• [YOUR ASSIGNMENT]:
Print exactly those lines that run from the beginning of the data to the line bearing "chunk s reads.", inclusive.

• [SUPPLIED MATERIAL]:
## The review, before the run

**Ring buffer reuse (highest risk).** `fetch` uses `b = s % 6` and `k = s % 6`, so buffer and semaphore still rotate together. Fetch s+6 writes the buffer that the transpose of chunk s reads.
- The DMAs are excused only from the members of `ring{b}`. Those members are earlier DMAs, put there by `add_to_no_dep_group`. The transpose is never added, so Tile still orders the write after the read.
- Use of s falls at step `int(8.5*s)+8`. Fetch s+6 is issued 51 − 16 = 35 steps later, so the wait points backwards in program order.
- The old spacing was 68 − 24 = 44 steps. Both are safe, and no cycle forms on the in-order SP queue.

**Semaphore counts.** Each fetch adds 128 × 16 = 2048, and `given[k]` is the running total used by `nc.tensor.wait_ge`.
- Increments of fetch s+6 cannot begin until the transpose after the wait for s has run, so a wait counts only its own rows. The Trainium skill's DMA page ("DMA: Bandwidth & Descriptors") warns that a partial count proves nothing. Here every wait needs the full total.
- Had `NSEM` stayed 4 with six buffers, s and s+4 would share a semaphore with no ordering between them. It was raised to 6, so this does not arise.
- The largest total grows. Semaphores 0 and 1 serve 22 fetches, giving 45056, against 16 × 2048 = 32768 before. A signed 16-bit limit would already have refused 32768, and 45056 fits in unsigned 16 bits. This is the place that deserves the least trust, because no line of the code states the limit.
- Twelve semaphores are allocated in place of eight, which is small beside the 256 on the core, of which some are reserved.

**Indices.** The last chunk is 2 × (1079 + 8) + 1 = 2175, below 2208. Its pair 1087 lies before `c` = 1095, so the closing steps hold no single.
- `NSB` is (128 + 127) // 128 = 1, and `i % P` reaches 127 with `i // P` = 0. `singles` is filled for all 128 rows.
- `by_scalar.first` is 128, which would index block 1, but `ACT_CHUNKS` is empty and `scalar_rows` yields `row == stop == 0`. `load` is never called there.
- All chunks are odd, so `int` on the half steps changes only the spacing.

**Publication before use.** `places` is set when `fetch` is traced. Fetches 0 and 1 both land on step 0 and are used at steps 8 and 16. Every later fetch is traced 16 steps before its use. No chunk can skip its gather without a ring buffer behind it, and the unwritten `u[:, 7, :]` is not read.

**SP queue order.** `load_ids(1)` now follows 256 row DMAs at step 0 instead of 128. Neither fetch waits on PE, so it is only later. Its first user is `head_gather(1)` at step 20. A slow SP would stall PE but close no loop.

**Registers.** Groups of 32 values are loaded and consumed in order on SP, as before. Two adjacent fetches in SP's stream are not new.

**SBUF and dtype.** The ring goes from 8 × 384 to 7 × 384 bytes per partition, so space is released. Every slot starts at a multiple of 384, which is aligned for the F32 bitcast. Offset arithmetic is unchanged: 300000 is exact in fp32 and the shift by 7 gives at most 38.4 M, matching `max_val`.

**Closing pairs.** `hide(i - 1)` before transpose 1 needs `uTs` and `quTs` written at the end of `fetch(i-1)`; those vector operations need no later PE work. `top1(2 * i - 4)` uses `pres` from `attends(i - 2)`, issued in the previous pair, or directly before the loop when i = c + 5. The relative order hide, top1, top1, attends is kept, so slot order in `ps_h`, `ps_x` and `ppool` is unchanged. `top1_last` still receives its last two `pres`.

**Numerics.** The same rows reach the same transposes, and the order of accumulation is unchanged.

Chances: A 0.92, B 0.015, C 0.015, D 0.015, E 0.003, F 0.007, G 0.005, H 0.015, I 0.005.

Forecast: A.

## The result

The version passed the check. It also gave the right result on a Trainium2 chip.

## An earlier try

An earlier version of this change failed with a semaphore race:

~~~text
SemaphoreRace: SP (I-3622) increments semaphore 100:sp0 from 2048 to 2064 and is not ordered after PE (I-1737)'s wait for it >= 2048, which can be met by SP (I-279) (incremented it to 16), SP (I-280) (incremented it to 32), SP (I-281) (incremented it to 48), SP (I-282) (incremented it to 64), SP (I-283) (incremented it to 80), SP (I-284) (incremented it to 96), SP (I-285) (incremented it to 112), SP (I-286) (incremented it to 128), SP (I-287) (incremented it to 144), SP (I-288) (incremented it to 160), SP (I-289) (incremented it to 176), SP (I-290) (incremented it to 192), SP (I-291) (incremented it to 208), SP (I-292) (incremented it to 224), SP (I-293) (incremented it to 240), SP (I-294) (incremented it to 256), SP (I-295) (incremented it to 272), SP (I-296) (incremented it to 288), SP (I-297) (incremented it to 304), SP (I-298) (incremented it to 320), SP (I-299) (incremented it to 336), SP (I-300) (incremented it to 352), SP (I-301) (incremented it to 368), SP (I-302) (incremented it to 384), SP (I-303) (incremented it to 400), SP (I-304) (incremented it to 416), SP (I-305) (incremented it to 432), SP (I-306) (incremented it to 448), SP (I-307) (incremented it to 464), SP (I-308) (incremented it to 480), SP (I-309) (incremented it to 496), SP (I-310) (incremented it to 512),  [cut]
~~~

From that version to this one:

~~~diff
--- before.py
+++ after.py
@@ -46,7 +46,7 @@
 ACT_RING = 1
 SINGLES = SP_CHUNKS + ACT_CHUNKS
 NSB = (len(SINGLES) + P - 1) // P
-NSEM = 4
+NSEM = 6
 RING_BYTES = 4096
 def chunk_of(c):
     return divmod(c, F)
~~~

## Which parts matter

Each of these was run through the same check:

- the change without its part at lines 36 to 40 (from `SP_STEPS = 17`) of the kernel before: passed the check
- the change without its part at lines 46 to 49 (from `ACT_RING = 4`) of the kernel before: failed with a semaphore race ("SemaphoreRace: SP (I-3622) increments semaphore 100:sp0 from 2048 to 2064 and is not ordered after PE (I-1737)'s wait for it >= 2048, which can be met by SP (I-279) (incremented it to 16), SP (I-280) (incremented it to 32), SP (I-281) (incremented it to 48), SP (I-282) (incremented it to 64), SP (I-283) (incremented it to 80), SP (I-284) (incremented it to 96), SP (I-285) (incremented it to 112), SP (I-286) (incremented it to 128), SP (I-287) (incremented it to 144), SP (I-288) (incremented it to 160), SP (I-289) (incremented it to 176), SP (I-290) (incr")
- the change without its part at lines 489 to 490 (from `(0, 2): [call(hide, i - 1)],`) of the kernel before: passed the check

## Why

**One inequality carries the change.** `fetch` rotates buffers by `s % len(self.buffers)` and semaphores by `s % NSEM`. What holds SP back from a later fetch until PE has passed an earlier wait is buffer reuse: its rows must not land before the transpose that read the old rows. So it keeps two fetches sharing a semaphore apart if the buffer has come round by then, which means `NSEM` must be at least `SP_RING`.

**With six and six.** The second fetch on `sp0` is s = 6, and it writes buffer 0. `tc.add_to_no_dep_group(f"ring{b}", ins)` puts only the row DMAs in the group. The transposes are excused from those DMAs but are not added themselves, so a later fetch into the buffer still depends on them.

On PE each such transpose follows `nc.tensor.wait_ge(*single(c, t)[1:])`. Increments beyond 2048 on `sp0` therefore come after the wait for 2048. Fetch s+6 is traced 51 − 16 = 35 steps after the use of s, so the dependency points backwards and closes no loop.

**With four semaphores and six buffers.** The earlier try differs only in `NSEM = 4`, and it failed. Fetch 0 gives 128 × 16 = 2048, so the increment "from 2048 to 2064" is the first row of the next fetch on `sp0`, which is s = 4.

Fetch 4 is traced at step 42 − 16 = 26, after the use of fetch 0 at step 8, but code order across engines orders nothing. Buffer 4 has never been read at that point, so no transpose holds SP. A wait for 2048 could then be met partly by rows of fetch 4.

• [EXERCISE RESPONSE]:
## The review, before the run

**Ring buffer reuse (highest risk).** `fetch` uses `b = s % 6` and `k = s % 6`, so buffer and semaphore still rotate together. Fetch s+6 writes the buffer that the transpose of chunk s reads.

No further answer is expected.